I think you’re right @KarlH, I tried with lr=1 and this is the losses
This is how SGD+WD+MOM converge (like a crazy)
This is how LAMB converge (way smoother)
The AI Ethics landscape is large, complex and emerging. I am unpacking all its dimensions over 3 posts. Sharing part 1 (Also on Twitter):
The Hitchhiker’s guide to AI Ethics
I look forward to feedback from the Fast.ai community!
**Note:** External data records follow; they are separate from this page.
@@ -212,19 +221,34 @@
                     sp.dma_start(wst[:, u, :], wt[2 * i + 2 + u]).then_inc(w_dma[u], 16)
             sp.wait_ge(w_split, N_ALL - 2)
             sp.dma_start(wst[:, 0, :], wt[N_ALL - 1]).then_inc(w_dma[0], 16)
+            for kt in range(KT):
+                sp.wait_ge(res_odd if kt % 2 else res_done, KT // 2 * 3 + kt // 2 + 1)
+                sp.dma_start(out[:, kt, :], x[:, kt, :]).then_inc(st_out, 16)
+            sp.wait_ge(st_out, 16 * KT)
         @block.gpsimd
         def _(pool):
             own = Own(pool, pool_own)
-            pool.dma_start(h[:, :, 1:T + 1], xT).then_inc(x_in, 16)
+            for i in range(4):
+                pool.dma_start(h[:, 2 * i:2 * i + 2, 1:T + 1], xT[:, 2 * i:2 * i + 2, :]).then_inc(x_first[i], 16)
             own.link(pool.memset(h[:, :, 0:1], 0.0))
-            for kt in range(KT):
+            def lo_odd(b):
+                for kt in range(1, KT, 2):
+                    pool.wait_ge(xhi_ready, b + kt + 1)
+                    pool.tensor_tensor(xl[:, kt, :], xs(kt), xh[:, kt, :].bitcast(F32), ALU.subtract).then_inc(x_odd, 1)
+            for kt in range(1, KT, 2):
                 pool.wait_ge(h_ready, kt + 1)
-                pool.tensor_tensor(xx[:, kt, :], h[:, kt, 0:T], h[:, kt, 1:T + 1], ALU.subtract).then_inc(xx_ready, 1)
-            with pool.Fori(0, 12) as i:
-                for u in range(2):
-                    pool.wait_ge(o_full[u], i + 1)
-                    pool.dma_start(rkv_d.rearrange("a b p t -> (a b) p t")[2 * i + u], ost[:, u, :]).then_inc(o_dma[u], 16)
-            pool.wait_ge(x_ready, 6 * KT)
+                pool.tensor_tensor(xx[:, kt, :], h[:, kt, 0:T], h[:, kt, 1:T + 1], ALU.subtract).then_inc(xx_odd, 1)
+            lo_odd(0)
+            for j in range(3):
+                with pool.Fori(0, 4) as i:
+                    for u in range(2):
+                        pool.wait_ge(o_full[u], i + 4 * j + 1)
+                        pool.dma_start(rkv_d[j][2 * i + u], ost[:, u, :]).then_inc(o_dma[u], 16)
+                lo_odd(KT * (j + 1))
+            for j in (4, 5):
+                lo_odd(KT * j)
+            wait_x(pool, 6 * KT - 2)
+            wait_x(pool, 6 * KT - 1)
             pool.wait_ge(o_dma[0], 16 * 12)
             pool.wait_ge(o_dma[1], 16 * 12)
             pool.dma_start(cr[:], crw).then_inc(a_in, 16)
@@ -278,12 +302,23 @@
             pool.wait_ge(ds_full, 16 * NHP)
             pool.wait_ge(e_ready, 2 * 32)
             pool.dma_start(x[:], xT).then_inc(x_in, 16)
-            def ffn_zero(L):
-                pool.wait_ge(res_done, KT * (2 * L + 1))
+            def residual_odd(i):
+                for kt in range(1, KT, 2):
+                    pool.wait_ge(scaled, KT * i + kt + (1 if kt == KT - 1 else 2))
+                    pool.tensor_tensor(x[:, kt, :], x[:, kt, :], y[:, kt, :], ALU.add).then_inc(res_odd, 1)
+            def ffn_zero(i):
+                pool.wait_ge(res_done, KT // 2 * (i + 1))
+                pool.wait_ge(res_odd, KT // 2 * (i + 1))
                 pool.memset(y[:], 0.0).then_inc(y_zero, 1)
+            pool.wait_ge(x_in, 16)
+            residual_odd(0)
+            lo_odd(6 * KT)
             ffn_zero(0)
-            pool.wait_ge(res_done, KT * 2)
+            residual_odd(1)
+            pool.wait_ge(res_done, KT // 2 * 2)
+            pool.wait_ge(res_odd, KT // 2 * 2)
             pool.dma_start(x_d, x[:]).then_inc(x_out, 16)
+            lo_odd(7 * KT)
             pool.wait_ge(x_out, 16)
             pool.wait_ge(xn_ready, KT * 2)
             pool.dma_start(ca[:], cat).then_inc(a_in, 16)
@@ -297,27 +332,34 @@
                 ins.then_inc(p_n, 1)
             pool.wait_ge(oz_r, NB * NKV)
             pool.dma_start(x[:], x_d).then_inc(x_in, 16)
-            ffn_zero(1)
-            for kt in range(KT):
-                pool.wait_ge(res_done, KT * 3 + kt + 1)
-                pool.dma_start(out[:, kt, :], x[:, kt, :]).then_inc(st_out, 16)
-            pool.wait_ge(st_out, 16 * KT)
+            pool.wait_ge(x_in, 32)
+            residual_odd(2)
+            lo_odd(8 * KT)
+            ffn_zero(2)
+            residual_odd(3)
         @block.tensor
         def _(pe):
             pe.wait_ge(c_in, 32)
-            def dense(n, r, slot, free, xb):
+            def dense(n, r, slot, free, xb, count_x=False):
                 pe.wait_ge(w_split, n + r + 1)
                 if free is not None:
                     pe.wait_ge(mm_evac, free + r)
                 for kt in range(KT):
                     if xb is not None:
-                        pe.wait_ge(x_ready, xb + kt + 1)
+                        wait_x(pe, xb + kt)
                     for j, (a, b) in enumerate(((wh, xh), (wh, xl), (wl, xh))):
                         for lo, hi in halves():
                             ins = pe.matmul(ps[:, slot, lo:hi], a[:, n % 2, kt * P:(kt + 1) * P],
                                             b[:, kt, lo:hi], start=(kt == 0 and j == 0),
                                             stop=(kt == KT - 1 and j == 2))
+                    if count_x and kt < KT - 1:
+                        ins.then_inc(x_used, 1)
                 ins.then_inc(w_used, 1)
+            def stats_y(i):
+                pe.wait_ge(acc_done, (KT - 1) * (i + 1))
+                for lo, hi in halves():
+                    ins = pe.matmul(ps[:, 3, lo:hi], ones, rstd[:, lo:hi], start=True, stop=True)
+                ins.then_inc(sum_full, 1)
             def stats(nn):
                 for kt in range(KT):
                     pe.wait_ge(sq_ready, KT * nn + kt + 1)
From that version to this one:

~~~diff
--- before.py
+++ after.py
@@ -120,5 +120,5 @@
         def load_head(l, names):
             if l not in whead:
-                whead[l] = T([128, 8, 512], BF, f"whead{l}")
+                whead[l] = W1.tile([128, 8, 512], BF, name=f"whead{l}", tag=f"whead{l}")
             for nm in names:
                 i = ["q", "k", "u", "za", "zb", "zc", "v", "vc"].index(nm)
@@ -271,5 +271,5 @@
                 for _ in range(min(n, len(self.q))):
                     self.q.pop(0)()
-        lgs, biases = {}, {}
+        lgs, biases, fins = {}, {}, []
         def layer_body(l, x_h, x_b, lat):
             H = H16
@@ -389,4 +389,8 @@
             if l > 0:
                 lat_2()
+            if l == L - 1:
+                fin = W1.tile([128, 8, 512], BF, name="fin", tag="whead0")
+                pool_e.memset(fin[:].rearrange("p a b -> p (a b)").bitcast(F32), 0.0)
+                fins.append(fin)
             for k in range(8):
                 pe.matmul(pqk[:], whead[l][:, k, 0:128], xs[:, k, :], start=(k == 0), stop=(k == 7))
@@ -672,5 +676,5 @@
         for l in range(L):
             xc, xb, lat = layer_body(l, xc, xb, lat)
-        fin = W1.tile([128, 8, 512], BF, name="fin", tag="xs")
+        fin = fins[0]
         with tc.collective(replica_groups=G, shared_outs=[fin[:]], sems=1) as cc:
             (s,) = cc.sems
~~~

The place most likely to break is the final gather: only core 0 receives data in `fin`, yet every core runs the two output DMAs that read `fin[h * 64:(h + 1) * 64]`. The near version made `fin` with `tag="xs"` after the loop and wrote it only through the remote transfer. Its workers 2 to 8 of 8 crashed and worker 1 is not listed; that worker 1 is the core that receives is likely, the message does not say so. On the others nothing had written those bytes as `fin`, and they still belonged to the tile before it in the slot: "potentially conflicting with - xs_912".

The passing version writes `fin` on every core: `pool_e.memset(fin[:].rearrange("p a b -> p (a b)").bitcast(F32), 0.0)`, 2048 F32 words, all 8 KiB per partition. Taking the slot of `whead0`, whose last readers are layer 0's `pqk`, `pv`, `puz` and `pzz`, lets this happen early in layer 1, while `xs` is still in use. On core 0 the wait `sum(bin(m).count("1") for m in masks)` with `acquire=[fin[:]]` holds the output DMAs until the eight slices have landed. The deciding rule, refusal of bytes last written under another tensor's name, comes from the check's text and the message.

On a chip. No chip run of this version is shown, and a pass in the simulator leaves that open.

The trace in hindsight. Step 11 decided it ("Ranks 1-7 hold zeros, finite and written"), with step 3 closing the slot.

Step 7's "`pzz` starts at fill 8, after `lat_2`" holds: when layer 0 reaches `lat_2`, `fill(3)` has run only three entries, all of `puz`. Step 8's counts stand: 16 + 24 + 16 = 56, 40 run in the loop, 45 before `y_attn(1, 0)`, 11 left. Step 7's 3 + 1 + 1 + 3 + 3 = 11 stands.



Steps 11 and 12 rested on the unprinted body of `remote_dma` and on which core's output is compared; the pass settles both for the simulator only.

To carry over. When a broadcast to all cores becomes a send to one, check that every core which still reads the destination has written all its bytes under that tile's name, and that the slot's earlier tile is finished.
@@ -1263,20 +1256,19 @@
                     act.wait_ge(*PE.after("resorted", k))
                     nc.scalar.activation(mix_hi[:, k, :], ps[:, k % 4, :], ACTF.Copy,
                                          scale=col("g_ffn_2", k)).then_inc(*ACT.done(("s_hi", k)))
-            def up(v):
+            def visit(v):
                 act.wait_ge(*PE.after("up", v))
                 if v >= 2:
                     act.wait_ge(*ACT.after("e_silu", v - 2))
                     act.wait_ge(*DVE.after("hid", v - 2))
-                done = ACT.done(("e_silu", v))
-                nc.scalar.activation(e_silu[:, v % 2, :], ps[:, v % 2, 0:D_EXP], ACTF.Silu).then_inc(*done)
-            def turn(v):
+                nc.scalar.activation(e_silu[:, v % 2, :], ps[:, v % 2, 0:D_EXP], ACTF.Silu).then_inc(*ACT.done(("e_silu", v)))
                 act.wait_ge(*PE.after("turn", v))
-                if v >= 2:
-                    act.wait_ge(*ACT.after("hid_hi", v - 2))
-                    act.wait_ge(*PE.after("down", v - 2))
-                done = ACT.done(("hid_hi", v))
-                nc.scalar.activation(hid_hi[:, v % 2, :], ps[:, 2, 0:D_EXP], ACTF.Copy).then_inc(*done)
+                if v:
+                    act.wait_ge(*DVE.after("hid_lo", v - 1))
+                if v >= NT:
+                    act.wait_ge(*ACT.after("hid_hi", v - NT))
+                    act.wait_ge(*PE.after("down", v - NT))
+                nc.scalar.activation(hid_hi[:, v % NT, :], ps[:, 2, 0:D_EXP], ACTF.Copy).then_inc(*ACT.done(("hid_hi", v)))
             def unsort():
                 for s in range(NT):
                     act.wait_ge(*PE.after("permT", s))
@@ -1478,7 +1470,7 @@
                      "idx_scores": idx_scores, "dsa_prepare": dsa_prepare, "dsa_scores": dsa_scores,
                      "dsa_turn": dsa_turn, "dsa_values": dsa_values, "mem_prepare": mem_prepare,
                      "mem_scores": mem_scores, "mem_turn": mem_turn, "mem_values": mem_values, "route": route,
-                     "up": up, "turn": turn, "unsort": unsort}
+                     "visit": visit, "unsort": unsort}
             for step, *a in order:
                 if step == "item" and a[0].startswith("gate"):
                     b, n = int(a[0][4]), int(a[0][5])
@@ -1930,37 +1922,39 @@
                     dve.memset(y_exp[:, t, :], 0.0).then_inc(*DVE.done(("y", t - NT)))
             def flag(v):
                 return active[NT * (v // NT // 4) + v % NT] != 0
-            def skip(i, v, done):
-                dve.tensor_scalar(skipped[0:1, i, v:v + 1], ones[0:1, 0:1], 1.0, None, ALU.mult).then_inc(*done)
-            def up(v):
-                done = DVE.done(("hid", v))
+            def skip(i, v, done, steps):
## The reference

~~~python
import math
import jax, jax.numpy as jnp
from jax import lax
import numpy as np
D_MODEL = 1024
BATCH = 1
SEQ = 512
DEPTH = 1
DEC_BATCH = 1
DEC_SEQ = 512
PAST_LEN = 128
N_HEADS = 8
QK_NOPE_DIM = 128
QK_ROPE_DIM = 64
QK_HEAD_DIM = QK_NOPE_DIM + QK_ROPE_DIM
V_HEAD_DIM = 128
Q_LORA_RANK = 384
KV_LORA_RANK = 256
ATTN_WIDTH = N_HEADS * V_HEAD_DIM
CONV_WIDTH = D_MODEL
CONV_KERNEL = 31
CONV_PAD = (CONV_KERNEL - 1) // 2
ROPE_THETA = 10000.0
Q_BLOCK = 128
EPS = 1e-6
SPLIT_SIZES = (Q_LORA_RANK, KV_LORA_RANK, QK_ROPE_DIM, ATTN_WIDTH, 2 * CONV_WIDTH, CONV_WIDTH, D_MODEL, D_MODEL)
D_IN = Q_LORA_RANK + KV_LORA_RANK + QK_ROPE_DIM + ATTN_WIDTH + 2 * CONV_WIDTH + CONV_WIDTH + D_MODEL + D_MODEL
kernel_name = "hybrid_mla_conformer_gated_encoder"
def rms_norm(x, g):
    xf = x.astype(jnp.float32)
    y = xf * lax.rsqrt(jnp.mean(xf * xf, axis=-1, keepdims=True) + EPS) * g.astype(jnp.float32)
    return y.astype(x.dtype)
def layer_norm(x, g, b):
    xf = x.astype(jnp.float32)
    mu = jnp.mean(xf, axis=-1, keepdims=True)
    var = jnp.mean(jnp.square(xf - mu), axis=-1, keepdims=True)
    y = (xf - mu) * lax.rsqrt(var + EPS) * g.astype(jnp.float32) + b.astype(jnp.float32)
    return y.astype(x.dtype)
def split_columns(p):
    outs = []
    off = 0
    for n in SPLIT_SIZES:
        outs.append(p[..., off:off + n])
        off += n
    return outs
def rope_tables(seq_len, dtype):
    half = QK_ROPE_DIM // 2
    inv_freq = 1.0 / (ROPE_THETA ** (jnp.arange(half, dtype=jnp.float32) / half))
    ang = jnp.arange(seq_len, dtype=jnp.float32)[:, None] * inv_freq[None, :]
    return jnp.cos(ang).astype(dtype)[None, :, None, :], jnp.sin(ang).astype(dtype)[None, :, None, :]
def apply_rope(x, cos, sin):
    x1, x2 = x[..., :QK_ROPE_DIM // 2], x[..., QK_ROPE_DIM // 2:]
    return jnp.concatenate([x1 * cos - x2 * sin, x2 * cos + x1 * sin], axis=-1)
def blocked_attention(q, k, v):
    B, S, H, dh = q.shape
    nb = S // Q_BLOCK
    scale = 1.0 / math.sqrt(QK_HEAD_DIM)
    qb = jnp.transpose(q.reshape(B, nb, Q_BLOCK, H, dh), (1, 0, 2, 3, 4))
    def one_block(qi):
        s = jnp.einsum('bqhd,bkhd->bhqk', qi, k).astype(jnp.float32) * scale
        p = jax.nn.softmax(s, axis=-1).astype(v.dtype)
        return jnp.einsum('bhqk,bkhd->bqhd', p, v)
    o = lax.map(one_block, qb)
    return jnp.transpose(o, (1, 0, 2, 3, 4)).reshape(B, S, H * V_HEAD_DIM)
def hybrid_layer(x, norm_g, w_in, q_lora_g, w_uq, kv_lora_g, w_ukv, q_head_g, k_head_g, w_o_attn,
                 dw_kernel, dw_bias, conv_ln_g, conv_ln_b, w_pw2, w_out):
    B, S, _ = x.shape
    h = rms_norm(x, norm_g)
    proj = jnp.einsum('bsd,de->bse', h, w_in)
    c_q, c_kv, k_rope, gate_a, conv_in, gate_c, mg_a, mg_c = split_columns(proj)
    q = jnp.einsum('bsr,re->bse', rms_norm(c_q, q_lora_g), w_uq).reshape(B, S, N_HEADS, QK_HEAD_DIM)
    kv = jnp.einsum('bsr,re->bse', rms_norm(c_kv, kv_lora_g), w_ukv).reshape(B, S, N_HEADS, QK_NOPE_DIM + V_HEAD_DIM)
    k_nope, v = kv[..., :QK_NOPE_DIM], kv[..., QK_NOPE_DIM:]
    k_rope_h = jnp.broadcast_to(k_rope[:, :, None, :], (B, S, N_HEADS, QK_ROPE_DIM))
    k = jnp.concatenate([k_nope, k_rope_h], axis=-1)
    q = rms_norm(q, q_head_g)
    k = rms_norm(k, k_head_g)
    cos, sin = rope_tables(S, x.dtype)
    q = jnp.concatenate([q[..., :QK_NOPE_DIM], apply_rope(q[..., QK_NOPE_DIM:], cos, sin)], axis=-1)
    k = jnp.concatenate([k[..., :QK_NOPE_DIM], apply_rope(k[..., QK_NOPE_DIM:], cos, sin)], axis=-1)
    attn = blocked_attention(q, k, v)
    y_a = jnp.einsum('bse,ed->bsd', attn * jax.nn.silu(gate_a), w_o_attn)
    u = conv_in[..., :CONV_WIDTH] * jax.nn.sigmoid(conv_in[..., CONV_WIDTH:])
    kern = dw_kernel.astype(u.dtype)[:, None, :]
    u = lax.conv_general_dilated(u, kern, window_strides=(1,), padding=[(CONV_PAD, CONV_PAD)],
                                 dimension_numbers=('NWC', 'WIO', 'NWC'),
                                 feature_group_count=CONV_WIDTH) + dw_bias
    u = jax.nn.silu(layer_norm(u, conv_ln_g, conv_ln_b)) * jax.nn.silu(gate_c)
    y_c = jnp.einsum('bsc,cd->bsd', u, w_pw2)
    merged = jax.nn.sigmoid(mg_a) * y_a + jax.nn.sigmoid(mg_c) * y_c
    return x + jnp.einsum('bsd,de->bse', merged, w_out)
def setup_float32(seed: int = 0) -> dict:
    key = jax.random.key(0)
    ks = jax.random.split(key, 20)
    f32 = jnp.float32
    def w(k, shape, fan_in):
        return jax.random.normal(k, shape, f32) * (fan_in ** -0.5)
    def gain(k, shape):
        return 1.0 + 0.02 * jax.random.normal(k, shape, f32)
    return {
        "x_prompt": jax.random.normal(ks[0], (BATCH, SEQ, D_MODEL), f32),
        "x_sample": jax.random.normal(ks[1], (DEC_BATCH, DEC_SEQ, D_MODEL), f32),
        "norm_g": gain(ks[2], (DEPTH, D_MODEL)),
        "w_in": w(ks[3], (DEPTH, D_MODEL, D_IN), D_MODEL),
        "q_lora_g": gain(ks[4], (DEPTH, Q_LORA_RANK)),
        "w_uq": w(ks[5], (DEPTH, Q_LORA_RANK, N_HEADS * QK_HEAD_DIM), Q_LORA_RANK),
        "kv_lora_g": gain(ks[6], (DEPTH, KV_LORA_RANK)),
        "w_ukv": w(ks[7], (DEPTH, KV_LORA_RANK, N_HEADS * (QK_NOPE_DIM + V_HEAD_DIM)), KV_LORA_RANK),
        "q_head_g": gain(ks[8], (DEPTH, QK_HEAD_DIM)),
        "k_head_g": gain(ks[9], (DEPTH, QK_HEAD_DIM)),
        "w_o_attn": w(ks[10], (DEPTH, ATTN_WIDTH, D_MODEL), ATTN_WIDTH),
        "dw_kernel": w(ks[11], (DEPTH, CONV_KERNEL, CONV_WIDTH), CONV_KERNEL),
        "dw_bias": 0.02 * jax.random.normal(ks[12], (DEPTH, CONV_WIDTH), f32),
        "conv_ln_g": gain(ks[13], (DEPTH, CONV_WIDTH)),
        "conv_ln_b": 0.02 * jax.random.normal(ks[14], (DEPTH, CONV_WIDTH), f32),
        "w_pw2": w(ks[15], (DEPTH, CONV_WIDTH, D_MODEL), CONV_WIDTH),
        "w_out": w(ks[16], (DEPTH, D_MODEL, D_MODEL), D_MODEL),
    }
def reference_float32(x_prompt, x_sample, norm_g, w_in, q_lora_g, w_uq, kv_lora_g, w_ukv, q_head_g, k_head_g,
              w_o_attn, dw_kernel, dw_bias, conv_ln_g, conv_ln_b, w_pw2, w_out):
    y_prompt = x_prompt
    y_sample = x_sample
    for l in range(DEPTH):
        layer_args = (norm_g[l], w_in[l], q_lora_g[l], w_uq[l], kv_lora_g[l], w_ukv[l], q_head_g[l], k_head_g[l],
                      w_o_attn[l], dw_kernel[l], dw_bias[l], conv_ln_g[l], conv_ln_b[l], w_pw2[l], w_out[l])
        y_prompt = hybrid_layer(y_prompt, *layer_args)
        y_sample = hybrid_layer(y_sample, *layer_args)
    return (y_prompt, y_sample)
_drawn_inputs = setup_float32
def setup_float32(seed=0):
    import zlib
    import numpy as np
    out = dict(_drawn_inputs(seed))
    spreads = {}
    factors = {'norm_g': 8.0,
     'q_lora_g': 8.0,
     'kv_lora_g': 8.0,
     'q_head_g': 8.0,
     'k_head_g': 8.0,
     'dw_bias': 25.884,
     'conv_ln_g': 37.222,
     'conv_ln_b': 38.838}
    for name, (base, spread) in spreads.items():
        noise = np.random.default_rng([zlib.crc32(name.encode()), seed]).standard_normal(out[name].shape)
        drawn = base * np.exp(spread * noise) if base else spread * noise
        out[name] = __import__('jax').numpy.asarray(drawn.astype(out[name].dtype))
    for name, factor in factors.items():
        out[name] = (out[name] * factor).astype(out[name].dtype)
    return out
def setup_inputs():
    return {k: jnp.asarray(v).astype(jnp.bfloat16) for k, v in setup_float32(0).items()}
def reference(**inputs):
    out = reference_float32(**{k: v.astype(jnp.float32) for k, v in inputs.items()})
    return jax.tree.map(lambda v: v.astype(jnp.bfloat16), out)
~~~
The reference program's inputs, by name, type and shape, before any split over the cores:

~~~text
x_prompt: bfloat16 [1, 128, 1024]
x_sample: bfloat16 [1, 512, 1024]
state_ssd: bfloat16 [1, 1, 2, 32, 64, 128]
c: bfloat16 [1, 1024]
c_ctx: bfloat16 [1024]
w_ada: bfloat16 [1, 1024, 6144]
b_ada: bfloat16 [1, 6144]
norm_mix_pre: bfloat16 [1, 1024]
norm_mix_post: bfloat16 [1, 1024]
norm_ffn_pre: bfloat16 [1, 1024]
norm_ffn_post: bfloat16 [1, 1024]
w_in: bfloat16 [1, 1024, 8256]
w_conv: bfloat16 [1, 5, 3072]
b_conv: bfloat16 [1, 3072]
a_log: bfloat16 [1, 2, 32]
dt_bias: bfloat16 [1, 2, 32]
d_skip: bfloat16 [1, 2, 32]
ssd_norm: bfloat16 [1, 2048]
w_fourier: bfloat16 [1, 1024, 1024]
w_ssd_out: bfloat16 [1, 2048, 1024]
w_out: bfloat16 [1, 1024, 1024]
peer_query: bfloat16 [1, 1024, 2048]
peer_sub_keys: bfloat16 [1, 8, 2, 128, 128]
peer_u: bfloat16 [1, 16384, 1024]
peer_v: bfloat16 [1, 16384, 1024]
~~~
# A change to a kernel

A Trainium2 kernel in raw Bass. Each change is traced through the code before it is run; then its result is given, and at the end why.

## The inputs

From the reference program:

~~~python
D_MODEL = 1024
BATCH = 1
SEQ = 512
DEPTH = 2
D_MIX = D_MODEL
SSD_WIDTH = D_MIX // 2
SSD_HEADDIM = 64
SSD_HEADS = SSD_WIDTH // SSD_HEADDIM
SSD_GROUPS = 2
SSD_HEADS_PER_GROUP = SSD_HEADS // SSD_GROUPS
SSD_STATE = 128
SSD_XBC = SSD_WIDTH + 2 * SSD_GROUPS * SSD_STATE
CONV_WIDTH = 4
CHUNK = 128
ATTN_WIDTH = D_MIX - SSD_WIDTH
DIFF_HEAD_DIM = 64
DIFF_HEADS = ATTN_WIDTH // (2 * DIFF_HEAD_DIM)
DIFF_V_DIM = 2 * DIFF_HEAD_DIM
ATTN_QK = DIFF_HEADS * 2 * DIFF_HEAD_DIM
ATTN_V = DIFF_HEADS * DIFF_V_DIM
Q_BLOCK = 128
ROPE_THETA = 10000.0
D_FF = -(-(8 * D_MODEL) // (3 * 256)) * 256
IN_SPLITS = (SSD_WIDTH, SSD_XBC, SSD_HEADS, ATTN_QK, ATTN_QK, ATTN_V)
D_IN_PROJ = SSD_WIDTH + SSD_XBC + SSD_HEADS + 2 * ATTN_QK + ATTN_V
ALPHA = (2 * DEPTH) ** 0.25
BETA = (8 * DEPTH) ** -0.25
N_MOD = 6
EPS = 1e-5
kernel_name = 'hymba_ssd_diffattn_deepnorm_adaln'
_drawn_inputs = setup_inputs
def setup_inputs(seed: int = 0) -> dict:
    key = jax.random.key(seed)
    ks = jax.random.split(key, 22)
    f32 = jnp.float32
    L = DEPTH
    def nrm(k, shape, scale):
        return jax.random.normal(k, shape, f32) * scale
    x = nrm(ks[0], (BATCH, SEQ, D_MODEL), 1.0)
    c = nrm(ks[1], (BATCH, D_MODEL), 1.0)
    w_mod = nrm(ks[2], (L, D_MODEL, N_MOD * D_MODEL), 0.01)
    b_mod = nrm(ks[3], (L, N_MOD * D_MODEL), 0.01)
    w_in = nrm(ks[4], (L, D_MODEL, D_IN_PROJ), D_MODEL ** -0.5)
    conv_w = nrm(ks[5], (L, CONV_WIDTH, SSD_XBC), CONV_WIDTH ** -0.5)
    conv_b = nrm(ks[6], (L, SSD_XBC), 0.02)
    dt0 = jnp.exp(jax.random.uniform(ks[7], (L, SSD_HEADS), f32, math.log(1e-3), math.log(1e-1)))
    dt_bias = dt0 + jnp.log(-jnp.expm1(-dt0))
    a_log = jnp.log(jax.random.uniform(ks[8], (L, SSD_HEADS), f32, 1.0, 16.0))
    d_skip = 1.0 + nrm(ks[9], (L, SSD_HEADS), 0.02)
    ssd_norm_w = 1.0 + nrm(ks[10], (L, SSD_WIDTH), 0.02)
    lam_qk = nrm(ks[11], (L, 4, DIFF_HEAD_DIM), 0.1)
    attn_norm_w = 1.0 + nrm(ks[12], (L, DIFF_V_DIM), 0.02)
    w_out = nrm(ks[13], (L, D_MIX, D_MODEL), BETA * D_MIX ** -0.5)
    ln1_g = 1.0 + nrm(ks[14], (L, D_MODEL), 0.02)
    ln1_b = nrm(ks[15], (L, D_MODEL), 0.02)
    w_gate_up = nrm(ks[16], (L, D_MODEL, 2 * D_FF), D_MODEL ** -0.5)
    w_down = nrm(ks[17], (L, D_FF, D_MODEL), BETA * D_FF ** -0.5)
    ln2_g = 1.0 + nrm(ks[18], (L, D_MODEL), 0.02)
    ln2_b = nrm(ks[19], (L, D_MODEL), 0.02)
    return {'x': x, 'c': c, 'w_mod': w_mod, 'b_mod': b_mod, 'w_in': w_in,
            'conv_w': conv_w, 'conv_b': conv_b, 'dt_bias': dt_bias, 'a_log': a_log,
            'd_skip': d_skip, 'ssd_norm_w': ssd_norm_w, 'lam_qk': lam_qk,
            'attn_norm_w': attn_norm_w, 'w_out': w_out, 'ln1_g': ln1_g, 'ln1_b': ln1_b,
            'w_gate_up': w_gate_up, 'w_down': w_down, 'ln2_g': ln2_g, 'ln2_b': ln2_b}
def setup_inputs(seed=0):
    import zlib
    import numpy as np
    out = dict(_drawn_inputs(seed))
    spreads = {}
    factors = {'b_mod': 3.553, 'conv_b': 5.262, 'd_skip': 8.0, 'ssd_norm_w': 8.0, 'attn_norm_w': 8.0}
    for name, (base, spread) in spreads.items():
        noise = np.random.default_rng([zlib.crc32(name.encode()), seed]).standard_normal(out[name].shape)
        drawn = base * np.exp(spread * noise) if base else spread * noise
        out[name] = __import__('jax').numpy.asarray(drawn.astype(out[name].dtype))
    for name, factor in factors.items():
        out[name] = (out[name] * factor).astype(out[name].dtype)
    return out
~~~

I made a new blog post on using the bigger (345M) gpt-2 model for generating conversations (trained mainly on my facebook messenger).
With code and working Colab.
Hey, I wrote this short Medium post talking about the mixup paper. It is intended to be an explanation of the section 2 of the paper.
Hey, wanted to share this Medium post that is step by step tutorial on how to create a simple classifier for MNIST in S4TF.
Sorry for not posting for many a days, was busy with college work. It feels great to announce that I got selected in Google Summer of Code 2019, where I will be using methods like GradCAM (using fastai
of course ) to extract features from Artworks and Sculpture (not as cool as @PierreO 's 3D Mask RCNN though). 6-8 months ago, I wouldn’t even have the confidence to pull this off.A huge thanks to Jeremy, Rachel, Sylvain and the community.
https://summerofcode.withgoogle.com/projects/#5067547718713344
Congrats!
Hey Swagato, congrats! Very cool project also!
I guess I can explain why you tagged me: I was also selected in Google Summer of Code 2019 to work on implementing a 3D version of Mask RCNN for Object Detection. The application is in high-energy physics for the CERN laboratory.
Same as Swagato, I wouldn’t have dreamed about this before fastai. This is an amazing course.